Crônicas de Brandão
 
Publicações anteriores desta série:
   Crônicas de Brandão - Introdução
   Crônicas de Brandão  - 1) O Mico da Lanchonete
   Crônicas de Brandão  - 2) O Brado Retumbante
   Crônicas de Brandâo  - 3) A Gincana da Torta de Maçã

 
4 – RRRai RRRobert!!
 
 
       Brandão era de Brasília; eu, de São Paulo. Brandão era solteiro; eu, casado com dois filhos. Mulher e filhos me acompanhavam na aventura de dois anos no exterior.
       
       A Universidade disponibilizava acomodações para estudantes estrangeiros e de outras localidades dos Estados Unidos. Os estudantes solteiros ocupavam, dois a dois, quartos de um hotel universitário localizado no próprio campus. Também nas dependências do campus, as famílias habitavam casas populares em condomínios.

       
       Logo que chegamos, Brandão, solteiro, alojou-se no hotel universitário. Eu, casado, instalei-me provisoriamente com minha família num sobradinho simples de um condomínio popular. No dia seguinte à palestra inicial do programa levei Brandão para almoçar em casa e conhecer minha família.
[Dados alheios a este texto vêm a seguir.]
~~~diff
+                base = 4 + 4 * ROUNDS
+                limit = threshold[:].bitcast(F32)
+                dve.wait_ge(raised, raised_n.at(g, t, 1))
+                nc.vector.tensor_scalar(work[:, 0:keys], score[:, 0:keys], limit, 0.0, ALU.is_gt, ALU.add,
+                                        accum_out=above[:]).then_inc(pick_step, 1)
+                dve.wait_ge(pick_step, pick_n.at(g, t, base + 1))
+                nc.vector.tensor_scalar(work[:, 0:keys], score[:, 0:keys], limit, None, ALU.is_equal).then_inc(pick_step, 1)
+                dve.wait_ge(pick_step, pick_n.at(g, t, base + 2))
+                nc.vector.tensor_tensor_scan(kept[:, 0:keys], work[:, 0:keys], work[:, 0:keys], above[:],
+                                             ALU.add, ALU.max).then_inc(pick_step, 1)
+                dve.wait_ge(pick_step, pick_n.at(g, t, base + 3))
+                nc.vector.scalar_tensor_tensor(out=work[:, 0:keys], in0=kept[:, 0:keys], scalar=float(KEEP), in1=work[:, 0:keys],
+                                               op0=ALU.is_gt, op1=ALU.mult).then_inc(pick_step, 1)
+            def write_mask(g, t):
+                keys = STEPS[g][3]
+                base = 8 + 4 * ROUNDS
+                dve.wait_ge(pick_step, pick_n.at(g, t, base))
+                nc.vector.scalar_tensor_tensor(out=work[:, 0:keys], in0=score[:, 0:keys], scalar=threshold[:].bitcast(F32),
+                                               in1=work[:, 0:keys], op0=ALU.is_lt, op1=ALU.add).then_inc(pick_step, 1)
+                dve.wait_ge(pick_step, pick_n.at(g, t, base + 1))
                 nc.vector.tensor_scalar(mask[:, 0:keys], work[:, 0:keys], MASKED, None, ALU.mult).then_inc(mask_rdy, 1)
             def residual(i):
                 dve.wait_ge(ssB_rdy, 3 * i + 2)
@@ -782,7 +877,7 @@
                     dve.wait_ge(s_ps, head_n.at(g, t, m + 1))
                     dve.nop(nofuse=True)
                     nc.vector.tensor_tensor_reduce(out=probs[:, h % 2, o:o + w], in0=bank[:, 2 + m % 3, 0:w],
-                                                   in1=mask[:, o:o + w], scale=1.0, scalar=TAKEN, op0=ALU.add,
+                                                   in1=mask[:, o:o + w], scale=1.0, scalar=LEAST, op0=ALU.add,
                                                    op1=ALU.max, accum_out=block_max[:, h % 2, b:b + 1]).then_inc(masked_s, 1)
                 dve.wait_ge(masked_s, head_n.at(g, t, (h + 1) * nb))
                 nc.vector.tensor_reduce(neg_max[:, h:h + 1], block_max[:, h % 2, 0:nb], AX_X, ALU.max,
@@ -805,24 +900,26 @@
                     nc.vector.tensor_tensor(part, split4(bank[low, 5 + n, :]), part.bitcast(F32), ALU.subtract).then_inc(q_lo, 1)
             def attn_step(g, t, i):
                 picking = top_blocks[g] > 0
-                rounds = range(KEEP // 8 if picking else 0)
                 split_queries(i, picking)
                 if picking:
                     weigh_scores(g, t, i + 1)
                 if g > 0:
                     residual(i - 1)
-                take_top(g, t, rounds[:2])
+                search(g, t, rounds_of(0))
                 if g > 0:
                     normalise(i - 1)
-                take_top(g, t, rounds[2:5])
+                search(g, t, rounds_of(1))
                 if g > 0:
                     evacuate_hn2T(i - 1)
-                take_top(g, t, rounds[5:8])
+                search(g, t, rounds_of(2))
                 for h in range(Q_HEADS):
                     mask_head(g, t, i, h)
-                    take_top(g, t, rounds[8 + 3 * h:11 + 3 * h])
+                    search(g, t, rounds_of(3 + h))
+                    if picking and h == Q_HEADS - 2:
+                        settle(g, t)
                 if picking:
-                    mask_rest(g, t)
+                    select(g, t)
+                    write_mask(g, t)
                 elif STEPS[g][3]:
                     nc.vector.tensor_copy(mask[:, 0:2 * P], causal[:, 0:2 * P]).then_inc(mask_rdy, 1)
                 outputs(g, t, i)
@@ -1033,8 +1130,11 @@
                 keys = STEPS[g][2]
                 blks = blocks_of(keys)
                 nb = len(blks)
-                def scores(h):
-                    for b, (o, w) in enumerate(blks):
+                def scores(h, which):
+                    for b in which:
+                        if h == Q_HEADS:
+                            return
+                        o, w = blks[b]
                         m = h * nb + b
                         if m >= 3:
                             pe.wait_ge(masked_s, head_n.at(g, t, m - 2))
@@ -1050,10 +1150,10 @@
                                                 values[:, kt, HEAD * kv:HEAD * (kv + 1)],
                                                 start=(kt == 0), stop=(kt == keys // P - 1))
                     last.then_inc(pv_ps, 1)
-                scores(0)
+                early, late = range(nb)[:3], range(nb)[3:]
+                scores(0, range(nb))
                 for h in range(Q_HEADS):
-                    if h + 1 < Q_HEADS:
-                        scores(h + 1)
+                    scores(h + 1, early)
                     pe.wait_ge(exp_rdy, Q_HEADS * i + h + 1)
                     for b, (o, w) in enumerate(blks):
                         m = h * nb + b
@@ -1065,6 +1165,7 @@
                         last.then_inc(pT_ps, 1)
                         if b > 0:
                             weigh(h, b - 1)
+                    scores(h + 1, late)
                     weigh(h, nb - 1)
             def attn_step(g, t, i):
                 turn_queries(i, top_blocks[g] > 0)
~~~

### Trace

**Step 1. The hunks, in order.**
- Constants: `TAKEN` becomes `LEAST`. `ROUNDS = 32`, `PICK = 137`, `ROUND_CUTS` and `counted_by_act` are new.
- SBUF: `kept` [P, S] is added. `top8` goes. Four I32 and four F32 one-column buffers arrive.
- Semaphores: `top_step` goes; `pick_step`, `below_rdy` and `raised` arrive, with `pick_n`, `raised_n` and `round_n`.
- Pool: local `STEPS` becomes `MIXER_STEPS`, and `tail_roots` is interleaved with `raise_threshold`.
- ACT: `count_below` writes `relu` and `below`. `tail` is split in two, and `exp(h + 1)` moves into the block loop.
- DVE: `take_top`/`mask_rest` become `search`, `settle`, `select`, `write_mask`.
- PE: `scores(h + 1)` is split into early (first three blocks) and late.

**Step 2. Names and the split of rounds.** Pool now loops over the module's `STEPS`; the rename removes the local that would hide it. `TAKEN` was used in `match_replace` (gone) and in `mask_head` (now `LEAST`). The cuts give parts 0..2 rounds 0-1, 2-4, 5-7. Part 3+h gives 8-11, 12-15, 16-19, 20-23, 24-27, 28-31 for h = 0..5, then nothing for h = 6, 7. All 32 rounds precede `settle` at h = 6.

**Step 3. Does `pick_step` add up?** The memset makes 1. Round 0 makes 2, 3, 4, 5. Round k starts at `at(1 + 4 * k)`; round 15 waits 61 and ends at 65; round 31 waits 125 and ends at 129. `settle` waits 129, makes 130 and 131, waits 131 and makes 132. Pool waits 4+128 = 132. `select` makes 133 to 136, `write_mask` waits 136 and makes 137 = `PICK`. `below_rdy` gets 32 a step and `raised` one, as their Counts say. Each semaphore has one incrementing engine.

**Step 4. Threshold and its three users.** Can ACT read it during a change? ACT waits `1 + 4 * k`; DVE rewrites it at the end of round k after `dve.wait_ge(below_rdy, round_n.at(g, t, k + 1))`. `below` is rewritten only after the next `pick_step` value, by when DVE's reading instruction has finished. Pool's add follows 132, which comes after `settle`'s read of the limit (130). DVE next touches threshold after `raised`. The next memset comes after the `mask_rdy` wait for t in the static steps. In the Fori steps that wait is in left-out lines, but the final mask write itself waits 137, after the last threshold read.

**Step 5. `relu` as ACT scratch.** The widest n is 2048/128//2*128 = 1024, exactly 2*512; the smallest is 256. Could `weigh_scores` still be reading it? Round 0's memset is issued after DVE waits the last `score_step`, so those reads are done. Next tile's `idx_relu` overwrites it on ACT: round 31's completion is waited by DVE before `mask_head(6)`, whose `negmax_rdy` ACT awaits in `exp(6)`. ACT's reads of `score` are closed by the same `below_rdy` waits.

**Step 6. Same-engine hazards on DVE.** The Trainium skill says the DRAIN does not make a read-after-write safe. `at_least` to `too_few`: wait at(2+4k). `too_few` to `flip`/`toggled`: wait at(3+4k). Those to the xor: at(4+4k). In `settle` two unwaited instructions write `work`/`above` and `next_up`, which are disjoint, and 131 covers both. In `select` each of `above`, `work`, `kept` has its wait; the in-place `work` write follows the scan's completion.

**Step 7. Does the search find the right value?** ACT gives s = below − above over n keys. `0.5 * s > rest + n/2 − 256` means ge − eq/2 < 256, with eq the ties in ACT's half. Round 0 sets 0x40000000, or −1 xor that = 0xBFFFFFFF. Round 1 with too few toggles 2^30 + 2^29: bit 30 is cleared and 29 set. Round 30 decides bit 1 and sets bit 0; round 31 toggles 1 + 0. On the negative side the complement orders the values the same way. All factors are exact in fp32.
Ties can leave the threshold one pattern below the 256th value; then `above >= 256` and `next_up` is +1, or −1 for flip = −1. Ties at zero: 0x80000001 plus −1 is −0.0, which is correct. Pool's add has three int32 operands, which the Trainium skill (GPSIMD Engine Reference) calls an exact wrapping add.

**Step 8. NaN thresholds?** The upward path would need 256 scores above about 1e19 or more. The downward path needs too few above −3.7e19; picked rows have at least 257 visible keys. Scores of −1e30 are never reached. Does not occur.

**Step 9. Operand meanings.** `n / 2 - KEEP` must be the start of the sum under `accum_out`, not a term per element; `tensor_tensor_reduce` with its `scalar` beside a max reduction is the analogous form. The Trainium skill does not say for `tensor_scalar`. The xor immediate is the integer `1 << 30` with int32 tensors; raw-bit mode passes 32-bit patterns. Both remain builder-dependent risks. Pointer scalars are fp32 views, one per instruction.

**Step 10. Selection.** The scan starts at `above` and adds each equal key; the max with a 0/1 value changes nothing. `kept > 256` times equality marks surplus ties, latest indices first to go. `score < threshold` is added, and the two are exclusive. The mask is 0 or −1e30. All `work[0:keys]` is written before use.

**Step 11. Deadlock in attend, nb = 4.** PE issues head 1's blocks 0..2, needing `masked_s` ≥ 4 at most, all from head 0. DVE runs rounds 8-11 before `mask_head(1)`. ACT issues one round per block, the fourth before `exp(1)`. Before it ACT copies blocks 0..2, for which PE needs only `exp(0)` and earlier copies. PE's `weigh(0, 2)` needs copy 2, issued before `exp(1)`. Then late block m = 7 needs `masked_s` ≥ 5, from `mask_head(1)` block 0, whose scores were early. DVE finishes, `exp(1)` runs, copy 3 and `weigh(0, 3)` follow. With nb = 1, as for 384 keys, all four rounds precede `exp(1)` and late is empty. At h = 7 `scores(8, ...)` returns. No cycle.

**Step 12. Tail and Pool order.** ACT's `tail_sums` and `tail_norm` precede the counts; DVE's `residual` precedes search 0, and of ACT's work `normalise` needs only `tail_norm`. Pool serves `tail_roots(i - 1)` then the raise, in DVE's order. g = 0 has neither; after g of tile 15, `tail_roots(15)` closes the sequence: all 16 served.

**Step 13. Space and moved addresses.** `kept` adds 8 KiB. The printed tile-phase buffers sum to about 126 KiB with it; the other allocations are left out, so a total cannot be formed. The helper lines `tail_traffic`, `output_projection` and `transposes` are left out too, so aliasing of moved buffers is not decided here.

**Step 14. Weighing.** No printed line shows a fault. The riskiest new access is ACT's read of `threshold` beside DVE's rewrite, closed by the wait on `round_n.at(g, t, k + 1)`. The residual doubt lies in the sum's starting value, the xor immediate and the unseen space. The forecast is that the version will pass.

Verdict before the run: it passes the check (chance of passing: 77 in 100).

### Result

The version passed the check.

Já tínhamos identificado uma afinidade natural entre nós, após uma longa conversa sobre nossas origens e interesses, no dia anterior, logo após o primeiro almoço coletivo do grupo já do conhecimento do leitor. O almoço em minha casa marcou o início do convívio familiar com Brandão, logo acolhido como um membro da família; e a longa conversa do dia anterior marcou o início do eterno “bullying” que sofri até os recentes últimos dias de vida de Brandão.


       Entre as nossas diferenças, que eram inúmeras no plano da personalidade, estava o sotaque. Paulistano, eu arrastava os erres e entoava melodias prosaicas com a graça de um itálico. Brasiliense, embora nascido em Minas, Brandão aspirava os erres e mantinha uma sutil modulação de frequência vocal em seu discurso. O longo tempo que nossa conversa durou, estendido pelo prazer da busca de afinidades e pela prolixidade de Brandão, se, por um lado, aprofundou nossa identificação com valores comuns, por outro, inscreveu indelevelmente em nossas memórias aquela diferença fonética marcante que tanto contrastava com as similaridades das ideias e valores.

       Daí o “bullying”. “Meu nome é RRRoberrrto”, foi como Brandão imitou por mais de quarenta anos a forma como me apresentei a ele naquele primeiro dia.

        E, à época, a irreverência se estendeu a outros estudantes estrangeiros, principalmente colombianos. Pablo, o mais simpático deles, se desdobrava em cortesias quando cruzava conosco no campus da Universidade. “Hi, Robert; Hi, Celso” (o primeiro nome de Brandão), arriscava enfaticamente em inglês, com um sorriso franco, e eliminando do cumprimento qualquer vestígio da fonética americana.

      O humor irreverente de Brandão nunca perdoou Pablo. “RRRai RRRoberrrt!! RRRai Celllso”, plagiava Brandão na intimidade dos bastidores da comunidade estudantil brasileira em que vivíamos, e muito além, depois de Columbia.


       Ainda agora, nas últimas vezes em que nos falamos por telefone, ele atendia: “RRRai RRRoberrrt! E eu respondia: “RRRai Celllso!”